Raising teens poses challenges that many are not ready for. While teenagers aren’t children anymore, they aren’t adults yet, either. While they explore and discover new things throughout their high school years, you may wonder how to navigate this phase of your child’s life. Let’s discuss some things you should know about raising teens.
Trust Goes Both Ways
Create a safe conversation space and navigate your teen’s troubles with guidance and support. Allow your teen to talk to you about anything without judgment and listen intentively to what they are saying (or not in some cases).
Having an open line of communication works both ways. Don’t hide things from your teen that affect them, if possible. Provide a safe and relaxed environment where your teen likes to be their authentic selves without negative backlash. Trust is the foundation of any good relationship, including your bond with your teenager. Be respectful and ensure their feelings are validated even when you disagree.

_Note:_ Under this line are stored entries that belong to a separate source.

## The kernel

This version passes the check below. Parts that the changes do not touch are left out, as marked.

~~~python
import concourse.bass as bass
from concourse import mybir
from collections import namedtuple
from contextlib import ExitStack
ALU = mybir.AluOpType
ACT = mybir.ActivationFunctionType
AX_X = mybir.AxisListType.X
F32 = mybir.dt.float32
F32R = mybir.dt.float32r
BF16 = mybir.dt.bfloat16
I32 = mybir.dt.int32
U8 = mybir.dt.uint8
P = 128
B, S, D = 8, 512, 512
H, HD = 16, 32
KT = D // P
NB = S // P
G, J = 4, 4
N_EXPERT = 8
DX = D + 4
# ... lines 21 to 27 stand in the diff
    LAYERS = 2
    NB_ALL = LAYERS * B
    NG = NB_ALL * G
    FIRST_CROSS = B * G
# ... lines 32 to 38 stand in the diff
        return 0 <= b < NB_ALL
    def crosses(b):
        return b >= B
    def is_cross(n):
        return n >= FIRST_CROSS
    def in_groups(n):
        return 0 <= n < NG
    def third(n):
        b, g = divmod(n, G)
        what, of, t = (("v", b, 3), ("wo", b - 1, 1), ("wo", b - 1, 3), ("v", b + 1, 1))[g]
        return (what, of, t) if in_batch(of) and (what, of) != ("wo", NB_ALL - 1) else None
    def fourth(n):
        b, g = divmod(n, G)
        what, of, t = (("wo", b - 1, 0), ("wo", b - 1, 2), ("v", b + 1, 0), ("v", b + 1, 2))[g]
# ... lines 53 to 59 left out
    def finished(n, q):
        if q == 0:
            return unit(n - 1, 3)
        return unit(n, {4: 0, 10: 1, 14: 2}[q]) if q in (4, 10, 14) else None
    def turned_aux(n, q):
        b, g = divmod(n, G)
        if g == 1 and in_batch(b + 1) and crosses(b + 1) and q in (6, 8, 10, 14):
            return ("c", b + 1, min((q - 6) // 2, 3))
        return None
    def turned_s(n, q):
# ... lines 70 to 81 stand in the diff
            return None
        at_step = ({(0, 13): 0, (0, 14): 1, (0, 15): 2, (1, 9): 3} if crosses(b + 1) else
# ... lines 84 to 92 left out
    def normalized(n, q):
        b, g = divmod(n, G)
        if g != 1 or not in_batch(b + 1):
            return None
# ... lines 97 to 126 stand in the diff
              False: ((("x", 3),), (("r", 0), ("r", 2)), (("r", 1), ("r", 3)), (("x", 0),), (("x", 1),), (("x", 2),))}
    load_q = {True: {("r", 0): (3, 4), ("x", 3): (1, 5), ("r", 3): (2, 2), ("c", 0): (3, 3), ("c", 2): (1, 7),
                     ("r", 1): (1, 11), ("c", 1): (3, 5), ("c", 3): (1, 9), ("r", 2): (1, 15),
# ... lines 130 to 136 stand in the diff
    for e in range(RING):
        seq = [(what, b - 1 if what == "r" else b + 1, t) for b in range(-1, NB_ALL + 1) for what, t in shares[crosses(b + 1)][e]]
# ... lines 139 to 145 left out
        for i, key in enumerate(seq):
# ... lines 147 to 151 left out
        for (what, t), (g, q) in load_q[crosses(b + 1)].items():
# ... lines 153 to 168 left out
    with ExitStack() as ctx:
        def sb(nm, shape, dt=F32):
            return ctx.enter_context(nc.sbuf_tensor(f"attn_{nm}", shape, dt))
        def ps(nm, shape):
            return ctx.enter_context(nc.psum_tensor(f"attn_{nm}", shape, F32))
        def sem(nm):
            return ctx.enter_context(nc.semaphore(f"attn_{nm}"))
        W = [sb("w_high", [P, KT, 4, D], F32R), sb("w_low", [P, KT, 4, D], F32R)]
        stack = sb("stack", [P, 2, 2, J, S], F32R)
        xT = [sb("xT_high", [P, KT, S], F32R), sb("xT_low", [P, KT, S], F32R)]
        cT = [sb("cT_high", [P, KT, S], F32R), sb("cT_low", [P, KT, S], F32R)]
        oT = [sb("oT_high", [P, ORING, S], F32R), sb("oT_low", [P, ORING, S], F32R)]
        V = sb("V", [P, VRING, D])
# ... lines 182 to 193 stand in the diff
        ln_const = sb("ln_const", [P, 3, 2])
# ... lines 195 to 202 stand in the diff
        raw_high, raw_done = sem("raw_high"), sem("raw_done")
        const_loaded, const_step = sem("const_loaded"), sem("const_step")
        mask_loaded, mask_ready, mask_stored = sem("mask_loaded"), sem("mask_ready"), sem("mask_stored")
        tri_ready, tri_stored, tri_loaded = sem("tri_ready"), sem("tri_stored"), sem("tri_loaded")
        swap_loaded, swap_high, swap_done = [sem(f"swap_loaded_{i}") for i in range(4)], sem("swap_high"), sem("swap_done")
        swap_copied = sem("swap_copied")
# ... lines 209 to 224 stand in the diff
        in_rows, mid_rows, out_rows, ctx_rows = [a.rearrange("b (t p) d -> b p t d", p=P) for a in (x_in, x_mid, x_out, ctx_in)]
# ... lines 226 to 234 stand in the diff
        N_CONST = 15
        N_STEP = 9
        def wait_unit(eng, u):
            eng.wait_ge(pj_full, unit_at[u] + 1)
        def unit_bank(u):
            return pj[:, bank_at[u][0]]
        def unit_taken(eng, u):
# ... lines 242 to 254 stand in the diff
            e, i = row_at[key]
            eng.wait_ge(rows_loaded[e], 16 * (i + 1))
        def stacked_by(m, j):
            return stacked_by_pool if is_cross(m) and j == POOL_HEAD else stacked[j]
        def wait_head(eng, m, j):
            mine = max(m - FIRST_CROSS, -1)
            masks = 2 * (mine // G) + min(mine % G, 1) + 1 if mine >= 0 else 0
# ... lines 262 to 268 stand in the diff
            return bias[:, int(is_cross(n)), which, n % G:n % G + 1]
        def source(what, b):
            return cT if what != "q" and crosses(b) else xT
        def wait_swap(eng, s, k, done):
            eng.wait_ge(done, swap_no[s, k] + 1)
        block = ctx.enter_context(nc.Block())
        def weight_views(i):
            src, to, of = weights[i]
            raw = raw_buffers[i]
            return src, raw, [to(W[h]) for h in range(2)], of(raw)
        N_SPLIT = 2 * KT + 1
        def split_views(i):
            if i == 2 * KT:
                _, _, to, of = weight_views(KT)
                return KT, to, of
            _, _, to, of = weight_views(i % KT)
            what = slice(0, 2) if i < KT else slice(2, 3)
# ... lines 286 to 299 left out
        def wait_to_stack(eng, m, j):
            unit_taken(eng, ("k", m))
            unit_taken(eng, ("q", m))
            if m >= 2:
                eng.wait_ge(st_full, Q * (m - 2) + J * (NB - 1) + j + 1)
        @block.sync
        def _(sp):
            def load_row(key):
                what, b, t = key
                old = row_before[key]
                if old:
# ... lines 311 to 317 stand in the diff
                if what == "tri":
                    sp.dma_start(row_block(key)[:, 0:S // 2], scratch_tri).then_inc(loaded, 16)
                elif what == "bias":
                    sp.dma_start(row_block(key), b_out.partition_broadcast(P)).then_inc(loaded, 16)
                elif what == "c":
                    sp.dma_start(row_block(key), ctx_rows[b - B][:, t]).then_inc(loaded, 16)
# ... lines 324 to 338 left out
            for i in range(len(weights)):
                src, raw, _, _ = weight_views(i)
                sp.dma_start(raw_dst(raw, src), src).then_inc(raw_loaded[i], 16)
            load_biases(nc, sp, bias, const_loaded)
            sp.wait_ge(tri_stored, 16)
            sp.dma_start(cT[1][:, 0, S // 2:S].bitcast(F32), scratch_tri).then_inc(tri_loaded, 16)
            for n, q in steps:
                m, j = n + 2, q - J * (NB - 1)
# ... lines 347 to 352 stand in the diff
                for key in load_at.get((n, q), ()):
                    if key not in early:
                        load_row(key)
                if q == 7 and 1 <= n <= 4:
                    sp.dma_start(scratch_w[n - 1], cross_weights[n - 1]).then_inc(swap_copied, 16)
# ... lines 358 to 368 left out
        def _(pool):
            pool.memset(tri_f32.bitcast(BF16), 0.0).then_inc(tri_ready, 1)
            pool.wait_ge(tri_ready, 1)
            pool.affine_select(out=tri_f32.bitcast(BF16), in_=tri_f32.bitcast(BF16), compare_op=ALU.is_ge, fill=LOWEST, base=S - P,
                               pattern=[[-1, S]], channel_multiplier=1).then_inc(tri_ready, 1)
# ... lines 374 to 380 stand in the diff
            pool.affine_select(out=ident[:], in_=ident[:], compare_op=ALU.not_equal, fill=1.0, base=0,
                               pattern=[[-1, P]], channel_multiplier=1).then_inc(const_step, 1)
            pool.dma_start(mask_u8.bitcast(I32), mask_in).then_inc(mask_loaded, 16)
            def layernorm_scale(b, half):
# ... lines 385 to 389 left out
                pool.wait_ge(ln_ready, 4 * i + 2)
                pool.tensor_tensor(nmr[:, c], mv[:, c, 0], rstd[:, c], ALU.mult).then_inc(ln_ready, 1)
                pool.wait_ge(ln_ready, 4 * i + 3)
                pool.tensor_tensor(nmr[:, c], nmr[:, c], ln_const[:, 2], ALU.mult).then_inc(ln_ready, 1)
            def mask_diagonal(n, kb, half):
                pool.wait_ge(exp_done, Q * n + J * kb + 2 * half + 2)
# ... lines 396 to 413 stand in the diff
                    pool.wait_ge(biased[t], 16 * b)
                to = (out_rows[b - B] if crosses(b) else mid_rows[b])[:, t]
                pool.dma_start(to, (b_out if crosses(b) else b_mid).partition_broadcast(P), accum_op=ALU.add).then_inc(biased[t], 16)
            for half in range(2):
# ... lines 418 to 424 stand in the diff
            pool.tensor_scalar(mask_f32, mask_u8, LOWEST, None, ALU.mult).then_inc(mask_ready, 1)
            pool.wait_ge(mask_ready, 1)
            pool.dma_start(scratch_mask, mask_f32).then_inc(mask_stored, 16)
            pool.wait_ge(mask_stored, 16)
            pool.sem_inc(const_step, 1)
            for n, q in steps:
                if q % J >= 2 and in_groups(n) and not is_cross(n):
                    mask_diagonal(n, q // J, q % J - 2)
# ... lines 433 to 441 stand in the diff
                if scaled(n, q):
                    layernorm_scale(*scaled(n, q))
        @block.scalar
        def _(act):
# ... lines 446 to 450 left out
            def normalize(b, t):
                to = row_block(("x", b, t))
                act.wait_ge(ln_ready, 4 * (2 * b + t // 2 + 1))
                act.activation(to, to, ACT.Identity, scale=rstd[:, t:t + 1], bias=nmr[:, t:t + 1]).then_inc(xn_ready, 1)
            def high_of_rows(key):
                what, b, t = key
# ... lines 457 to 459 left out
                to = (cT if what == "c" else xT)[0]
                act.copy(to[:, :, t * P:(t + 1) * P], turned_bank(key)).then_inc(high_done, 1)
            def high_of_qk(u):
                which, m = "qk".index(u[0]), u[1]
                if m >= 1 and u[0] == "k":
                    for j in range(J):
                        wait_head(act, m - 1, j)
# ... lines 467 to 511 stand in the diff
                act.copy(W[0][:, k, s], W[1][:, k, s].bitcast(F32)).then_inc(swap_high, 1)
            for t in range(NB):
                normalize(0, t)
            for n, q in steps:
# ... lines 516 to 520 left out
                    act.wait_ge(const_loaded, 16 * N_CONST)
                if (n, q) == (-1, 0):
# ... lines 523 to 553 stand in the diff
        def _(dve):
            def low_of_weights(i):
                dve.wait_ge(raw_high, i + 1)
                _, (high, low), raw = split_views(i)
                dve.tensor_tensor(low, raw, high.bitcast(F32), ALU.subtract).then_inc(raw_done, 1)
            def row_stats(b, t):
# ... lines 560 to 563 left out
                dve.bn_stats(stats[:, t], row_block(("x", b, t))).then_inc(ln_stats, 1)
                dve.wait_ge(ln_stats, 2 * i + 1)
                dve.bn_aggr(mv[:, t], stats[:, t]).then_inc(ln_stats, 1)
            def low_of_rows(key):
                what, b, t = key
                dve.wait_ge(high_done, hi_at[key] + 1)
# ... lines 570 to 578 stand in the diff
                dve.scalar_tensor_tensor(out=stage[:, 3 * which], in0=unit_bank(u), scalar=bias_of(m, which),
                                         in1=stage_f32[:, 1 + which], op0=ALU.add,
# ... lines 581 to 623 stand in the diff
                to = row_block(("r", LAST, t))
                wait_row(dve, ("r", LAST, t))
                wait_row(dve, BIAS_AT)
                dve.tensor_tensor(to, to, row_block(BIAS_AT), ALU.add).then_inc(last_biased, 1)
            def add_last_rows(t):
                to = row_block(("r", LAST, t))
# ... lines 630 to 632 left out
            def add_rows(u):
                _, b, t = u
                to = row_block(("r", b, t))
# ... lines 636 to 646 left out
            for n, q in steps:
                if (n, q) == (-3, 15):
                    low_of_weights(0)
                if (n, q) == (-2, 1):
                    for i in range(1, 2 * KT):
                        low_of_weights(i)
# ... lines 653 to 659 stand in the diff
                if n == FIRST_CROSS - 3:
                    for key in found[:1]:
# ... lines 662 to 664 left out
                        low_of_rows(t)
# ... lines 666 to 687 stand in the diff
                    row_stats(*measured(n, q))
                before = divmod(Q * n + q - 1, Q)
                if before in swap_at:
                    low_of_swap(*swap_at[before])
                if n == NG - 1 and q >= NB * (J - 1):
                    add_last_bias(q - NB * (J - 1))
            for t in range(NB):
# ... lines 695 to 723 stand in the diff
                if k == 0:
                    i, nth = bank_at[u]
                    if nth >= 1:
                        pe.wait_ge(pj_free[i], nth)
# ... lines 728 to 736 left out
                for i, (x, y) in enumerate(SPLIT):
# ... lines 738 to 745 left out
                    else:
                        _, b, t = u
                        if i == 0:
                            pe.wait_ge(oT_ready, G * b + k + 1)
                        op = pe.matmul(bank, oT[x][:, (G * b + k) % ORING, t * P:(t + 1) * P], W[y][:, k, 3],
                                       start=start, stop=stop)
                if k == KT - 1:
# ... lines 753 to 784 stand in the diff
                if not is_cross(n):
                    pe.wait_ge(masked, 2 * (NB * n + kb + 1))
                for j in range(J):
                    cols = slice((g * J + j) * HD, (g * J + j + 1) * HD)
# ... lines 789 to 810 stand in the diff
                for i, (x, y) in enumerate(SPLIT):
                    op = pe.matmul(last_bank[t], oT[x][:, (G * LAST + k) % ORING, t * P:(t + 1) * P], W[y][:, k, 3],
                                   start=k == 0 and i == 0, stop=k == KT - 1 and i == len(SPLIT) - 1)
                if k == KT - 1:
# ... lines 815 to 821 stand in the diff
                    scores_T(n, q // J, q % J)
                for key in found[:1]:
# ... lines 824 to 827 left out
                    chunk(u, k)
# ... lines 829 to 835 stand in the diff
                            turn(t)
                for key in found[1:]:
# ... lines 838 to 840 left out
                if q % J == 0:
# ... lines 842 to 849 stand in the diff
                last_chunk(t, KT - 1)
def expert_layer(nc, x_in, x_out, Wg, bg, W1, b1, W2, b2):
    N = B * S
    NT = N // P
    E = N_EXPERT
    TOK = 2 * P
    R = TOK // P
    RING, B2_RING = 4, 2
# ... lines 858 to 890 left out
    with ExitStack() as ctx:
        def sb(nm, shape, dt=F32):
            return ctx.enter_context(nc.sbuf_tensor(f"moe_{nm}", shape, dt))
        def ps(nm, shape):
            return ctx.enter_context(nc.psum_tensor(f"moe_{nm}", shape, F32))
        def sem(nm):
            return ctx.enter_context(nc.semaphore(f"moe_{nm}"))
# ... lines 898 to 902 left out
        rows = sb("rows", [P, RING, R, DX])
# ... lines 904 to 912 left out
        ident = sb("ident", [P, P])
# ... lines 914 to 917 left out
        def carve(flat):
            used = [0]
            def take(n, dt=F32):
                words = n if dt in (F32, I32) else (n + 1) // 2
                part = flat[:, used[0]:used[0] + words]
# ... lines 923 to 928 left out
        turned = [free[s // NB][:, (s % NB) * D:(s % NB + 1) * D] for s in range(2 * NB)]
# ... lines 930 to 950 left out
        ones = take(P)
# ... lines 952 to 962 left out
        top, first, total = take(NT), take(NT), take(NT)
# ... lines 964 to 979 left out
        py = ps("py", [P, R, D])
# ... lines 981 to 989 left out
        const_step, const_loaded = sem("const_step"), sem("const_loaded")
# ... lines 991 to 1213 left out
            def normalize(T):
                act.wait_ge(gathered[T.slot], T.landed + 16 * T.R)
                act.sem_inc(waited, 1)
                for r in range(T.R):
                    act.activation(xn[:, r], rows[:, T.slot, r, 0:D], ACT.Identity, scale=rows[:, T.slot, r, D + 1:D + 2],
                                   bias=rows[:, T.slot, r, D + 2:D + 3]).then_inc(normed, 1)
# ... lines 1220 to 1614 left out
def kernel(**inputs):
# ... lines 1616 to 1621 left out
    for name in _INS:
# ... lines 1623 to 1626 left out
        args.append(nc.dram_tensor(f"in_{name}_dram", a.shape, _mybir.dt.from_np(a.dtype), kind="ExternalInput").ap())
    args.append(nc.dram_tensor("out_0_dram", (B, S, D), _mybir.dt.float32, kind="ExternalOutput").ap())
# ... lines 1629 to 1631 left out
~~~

Having an open and honest dialogue and spending more time with your teen will help them feel like they come to you with anything. When teens feel they can trust you, they will likely ask you for help and advice. Don’t go through their stuff unless you have a reason to– this can hurt your teenager by feeling like you don’t trust them. If you have concerns, try talking to them first.
They Aren’t Adults Yet
While teens aren’t necessarily children anymore, they are still your children. They still need guidance, direction and purpose. They may not require you to remind them of personal or oral hygiene, but they still need you to give them advice and money.
While you may encourage their independence, they still need you for things. It will be relatively simple to grow accustomed to their freedom as teenagers, especially after they get their driver’s license and you no longer have to drive them places.
However, you must remember that they aren’t quite adults yet. While it’s nice to be needed, you can get ahead and put too much on your teen’s plate when you haven’t required as much anymore. Teenagers should know how to prioritize and learn the typical rigamarole of life and responsibilities.
However, just because your teen can handle all of these things doesn’t mean they should have to just yet. You are their provider, their voice of reason and their home. Relish in that, and don’t overload their plate.
Be as consistent as possible with their discipline and the rules you enforce. Consistency will help them know what to expect and will also earn you respect. Your teen should clearly understand what is accepted and what will result in consequences. Set a good example for them by setting your own goals and boundaries for your life. They aren’t adults yet and they are still watching you.
They Need Healthy Boundaries
Teenagers may not like limits or boundaries, but they are essential to their growth and success. Limitations during high school and prioritizing responsibilities will likely make your teens more successful and organized adults.
Your teen should understand that the limitations you impose on them are for their protection and not to restrict them. Boundaries can help teens feel safe and supported throughout the most uncertain years of their life. Teens like setting boundaries because they want to protect their space and privacy while they discover their sense of self.
Guidelines for how they prioritize their time are an excellent example of healthy boundaries you can set for your teen. For example, they must complete their chores before going out with their friends. Their homework is to be done before they can engage in social activities or browse social media sites.
Stay calm and avoid power struggles when they lash out and call you unfair when they get frustrated. Instead of engaging in conflict with your teen, try to offer helpful solutions to their problems. Allow them to face the natural consequence of their actions while providing support while they go through them. Lessons about responsibility can be tough to watch your child experience, but they need to learn these lessons. You can’t hold their hand forever–they must learn the hard way for it to sink in sometimes.
Reflect on what it was like for you when you were their age. What did your parents do that you wish they had done differently? Modify your boundaries to match your child’s needs as they progress and develop.
Raising Teens 101
Raising teens can be frustrating, but it can also be highly gratifying. You can see your child blossom into an almost full-grown version of who they want to be. The rollercoaster ride of the teenage years can feel like a whirlwind, so do your best to cherish these years as they happen. You can never get them back.